Mama Said: How can we keep hope alive for kids?
As everything gets worse and worse, Emily Martin wonders if we can keep hope alive for children?
What are we worrying about today? Take your pick from the growing list: the cost of living, hurricanes, the pound crashing, petrol, the Government, nuclear war, the Nord Stream pipe, or what about just Covid and how it’s almost winter, again? By the time you read this, it’s possible that at least one of these troubling headings has worsened further, which is a dreadful thought.
And as all these very black clouds constantly form over our heads and multiply, sometimes jabbing large groups of us with particularly vicious forks of lightning, we have to just keep calm and carry on. Plus if there are children living in our houses, when the six o’clock news comes on, we have to figure out if we’re going to turn it down, or off, or just let them see it and then, are we letting them see our gloomy reactions too?
Childhood is meant to be worry-free, but for parents that’s becoming increasingly impossible to facilitate. Girl overheard us talking about how my mother has recently bought a head-torch, you know “just in case”. What horrific scenario will befall our family that my Mum, of all people, will be the one to don the head torch, I dread to think, but anyway we had to explain that having a torch could be handy in case the power was ever cut off and she said: “Oh great. I’ll just add that to my list of things to worry about along with asteroids, Mummy going to the Co-op and not coming back, lightning and war.”
When I was a child I don’t remember worrying about much at all, other than the traditional “What if my parents die?” That was pretty much it. Just plain old death. I wasn’t aware of myself in a wider context even one tiny bit. I just went to bed and stared at my flowery wallpaper, planning how tomorrow I could maybe lower an umbrella full of Sylvanians down from my bedroom window into the back garden on a rope, and wouldn’t that be fun for them, and for me.
Compared to my carefree childhood in the 80s when I now know loads of bad stuff happened, only a handful newsworthy moments ever permeated my enjoyment of life. But, with a son about to turn 5, he definitely has no memory of a world without Covid. And now the cost of living crisis and constant energy bills talk surely must be on his little radar.
In my house we’ve stopped using the dishwasher to mitigate the cost of living crisis (I’m not convinced this is saving enough money to justify the decision but please, don’t get me started). And I think we’re all agreed nationwide that the heating’s not going on this winter. At the moment there’s a sort of jumper-wearing spirit to that idea but let’s see how it feels in a couple of months. Extremely miserable I should think.
The trouble is, regardless of the raging bin-fire we’ve grown used to living in, we still have to teach the children to be hopeful, while we wipe the doom off our faces after watching the news: “You can be whatever you want”, we tell them at bedtime. “Work hard and you can achieve literally anything,” we say as their bright eyes widen. “Dream big.” “Shoot for the moon and even if you miss you’ll land amongst the stars.”
But realistically, the future isn’t bright. All the jobs available now probably won’t exist in 20 years. The careers we were taught to aspire to as kids, like doctor, teacher or journalist, have turned out to be filled with pitfalls and financial trickery. And unless our children become “TikTok influencers” with a “passive income stream”, maybe something to do with “drop-shipping”, they’ll never have enough money or have anything at all. That’s a big claim that I can’t back up, but that’s what I’ve heard on TikTok.

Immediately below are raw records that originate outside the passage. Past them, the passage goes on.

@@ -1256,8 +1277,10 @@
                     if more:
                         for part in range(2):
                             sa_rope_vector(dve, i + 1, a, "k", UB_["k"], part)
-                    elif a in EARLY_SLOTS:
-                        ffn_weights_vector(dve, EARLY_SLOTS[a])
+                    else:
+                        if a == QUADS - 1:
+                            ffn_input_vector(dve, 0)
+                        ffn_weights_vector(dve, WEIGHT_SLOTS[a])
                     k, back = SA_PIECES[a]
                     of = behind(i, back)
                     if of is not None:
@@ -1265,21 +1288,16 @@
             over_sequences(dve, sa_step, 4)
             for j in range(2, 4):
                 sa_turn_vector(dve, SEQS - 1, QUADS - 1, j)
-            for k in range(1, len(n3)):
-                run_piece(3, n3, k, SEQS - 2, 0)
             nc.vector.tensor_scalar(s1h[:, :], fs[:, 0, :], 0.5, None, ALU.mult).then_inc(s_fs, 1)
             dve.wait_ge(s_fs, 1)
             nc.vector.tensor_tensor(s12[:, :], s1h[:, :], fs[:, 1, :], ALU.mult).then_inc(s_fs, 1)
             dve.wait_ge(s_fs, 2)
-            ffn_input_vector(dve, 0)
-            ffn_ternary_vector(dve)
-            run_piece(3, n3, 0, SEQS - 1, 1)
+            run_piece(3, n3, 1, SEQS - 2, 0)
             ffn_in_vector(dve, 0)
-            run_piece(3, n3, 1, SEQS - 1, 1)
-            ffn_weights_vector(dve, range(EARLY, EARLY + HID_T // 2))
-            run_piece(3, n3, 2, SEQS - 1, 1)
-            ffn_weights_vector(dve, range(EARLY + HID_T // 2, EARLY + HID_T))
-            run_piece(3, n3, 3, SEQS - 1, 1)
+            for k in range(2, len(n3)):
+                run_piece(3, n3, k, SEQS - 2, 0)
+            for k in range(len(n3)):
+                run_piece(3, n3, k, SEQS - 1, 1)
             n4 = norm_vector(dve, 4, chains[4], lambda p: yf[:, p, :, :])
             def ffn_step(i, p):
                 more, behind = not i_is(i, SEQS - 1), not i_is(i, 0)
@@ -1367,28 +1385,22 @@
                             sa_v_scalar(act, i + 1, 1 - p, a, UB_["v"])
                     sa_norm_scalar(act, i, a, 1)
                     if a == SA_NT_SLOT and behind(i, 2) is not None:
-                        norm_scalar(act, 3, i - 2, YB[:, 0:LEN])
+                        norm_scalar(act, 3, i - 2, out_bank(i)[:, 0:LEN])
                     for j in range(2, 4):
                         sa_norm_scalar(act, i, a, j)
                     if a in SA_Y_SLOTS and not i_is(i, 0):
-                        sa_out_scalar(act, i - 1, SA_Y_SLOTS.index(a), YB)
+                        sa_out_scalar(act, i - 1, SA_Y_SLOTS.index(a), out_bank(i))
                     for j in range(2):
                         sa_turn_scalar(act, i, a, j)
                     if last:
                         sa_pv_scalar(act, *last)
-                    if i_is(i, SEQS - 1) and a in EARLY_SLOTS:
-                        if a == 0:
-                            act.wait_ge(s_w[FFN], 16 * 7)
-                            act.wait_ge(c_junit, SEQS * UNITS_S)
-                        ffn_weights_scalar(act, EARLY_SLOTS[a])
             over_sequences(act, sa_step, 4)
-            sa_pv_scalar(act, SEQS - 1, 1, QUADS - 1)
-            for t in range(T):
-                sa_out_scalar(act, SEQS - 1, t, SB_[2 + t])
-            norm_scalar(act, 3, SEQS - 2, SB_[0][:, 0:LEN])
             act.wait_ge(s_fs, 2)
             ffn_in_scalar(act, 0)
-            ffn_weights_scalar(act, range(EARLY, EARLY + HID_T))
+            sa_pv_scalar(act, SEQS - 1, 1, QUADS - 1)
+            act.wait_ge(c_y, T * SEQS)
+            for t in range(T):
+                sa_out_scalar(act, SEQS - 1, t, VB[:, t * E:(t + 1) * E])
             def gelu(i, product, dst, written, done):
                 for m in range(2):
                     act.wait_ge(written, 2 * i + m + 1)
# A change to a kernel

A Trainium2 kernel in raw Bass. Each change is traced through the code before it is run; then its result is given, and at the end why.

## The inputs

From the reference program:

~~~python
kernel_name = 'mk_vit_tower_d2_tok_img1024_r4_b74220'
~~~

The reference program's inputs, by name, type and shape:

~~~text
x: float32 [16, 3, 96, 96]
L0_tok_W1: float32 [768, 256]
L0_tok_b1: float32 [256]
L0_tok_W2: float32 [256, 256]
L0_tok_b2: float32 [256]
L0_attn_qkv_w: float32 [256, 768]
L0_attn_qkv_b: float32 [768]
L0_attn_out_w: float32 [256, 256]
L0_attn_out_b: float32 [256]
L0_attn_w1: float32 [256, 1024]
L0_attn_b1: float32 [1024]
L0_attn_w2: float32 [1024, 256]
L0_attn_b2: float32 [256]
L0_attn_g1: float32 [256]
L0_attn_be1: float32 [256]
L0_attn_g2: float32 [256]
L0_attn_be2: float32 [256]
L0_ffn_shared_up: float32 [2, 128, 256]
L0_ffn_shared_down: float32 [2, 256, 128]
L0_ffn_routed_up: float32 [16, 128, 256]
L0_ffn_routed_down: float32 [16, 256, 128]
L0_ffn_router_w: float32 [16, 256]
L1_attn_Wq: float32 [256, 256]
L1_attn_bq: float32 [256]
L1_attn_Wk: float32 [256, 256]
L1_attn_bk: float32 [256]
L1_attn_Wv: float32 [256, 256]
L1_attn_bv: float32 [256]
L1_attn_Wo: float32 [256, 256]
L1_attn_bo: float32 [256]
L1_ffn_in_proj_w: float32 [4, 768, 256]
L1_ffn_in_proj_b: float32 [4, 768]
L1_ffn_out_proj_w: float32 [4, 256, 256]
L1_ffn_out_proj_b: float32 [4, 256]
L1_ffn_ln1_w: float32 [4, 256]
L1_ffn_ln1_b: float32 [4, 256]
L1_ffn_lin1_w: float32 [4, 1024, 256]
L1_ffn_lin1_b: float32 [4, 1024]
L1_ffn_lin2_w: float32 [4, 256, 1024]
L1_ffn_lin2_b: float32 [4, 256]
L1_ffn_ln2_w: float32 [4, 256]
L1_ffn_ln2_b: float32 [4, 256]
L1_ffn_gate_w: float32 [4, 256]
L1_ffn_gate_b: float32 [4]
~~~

Plus also, the economy and the climate crisis is so, so bad that it’s going to take most of the rest of our lifetimes to sort it all out, if it can be sorted out at all, so there’s really no point in trying to do anything.
When my children get bits of money for their birthdays, my eyes laser onto to every note that falls out of their cards, calculating how much more they must have in their bank accounts than I do. I asked Girl how she felt about the cost of living crisis and she shrugged. So I said, “Shall we use some of your money to help pay the bills? Run the dishwasher for a little treat?” and she said, “No. I’m a child, that’s weird.”
Oh well, Hakuna Matata. For a large fee, I’m available for school career talks and motivational speaking.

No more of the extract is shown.